Giggling, excited chatter, gossipy exchanges, teenage girls in groups, fun, freedom and feisty-ness are all hallmarks of living in a hostel.
I know I am probably biased when I say that every girl should live in hostel at least once in her lifetime. After all, I am a product of this place – where even a shy doormat of a girl transforms into a confident woman, ready to face the world. It is said that what doesn’t kill you only makes you stronger. Nowhere is this more evident than a hostel, where all your primal survival skills are put to the test, and you surprise yourself by discovering aspects of your personality that you never knew existed, as you struggle successfully to emerge a survivor. Here is a list of the skills that I, and every girl who has lived in a hostel, has picked up:
Rule number one of living in a hostel is to leave behind the fussy, picky, spoilt brat that you were at home. Because this is a place where Darwin’s laws apply. It is the survival of the fittest. Never mind if you have never stepped out of your comfort zone before, never mind if you have led a sheltered, protected life until now, never mind if you had an army of maids at home, who even made your bed. It’s time to let go of all that and learn to adapt quickly!
If you want to survive, you have to learn to eat any thing that is edible. I still remember fondly our hostel ‘rice plate’, costing all of 5 Rupees. With compartments for curd, one fluid sabzi, one dry sabzi, rice ‘daal marke’ (with a very miserly amount of daal and a few yellow coloured lentil grains on the rice), and some very oily pooris. It was a staple at lunch and dinner.
Too bad if you could not identify the shapeless sabzi disguised with plenty of oil and spice, you just ate it, and soon learnt to even like it.

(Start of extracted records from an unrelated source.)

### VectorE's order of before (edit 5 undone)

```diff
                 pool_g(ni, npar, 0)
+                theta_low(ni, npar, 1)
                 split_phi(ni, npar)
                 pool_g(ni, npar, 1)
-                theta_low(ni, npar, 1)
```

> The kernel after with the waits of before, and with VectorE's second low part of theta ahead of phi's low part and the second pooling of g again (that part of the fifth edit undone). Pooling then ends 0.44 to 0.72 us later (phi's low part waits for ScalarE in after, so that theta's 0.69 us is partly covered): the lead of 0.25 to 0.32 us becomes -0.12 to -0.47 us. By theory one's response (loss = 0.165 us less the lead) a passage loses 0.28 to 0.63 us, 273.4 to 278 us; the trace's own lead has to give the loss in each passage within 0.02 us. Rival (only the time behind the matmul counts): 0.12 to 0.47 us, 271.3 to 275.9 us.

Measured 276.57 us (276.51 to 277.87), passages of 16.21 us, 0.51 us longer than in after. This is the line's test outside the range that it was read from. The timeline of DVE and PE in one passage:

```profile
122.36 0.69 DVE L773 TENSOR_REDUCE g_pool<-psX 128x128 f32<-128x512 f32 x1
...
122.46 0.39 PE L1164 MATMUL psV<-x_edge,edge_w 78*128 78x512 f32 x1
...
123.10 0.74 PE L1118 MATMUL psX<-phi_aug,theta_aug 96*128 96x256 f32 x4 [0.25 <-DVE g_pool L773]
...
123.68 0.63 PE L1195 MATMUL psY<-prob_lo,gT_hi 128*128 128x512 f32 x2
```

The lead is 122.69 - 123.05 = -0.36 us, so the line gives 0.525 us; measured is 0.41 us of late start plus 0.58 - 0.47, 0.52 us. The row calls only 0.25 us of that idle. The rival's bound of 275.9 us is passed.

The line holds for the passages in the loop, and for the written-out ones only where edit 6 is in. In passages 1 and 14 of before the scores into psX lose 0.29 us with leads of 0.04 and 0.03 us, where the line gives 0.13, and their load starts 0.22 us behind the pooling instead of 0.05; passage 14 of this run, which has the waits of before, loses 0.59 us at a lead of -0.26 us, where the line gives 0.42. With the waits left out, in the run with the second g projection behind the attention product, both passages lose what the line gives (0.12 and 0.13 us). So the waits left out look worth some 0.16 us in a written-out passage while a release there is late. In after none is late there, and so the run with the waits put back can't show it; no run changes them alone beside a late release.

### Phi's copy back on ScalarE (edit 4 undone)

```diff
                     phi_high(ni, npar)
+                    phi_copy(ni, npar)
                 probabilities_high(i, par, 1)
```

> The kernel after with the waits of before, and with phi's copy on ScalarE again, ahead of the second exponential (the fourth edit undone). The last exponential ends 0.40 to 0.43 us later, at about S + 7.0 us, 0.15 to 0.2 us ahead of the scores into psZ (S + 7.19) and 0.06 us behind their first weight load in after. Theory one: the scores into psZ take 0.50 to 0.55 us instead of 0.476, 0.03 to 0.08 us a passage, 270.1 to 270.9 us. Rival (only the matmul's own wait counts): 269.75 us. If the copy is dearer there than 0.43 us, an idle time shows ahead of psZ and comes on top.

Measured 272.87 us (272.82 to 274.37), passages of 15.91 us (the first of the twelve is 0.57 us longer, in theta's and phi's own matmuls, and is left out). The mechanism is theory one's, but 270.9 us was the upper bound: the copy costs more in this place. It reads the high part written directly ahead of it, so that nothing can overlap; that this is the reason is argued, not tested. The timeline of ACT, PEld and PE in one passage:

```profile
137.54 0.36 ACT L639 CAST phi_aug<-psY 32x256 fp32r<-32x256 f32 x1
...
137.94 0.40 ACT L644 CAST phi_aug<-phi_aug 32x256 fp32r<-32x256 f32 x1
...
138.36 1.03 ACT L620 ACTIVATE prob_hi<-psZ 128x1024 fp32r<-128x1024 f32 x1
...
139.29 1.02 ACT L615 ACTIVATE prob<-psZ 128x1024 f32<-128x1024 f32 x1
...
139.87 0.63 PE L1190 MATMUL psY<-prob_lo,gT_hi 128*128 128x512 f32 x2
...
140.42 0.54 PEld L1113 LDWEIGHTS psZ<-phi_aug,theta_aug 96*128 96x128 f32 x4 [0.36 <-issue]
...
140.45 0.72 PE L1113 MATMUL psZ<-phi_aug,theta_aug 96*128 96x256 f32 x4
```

Too bad if you did not like potato sabzi, because that was a daily must. Too bad if you did not like ‘baingan’ (brinjal), because you’d have to stay hungry. Too bad if you could not identify the shapeless sabzi disguised with plenty of oil and spice, you just ate it, and soon learnt to even like it. This skill – to be able to eat anything that is edible in times of a crisis, without complaining – is something every hostelite acquires in no time at all. It is a life skill that stays, and comes in handy even now.
Putting up with shared toilets and bathrooms, queuing up bleary-eyed for basic amenities every day makes a disciplined person out of the most reluctant, easy-going person. Basic survival skills are tested. Fight or flight? Well, you fight back the tears, pull yourself together and gear up for a daily struggle as you realise that living in a hostel in no flight of fantasy!
Being thrown in with hundreds of teenaged girls from various backgrounds, of differing habits and varied temperaments, but all working to become a part of the same profession is an eye-opener. You realize that there are people in this world other than yourself, who have grown up differently, think differently, and live differently. You learn to accept, tolerate, ignore what is unacceptable, and take it all in your stride patiently.
While you cannot be friends with everybody, you learn to still live with girls who may not be on the same wavelength as you. Your own attitude towards people undergoes a sea of change as you get to know the real personalities behind the facades. You learn never to judge a book by its cover. The best friends I have made in my hostel had nothing in common with me, and yet we connected as humans.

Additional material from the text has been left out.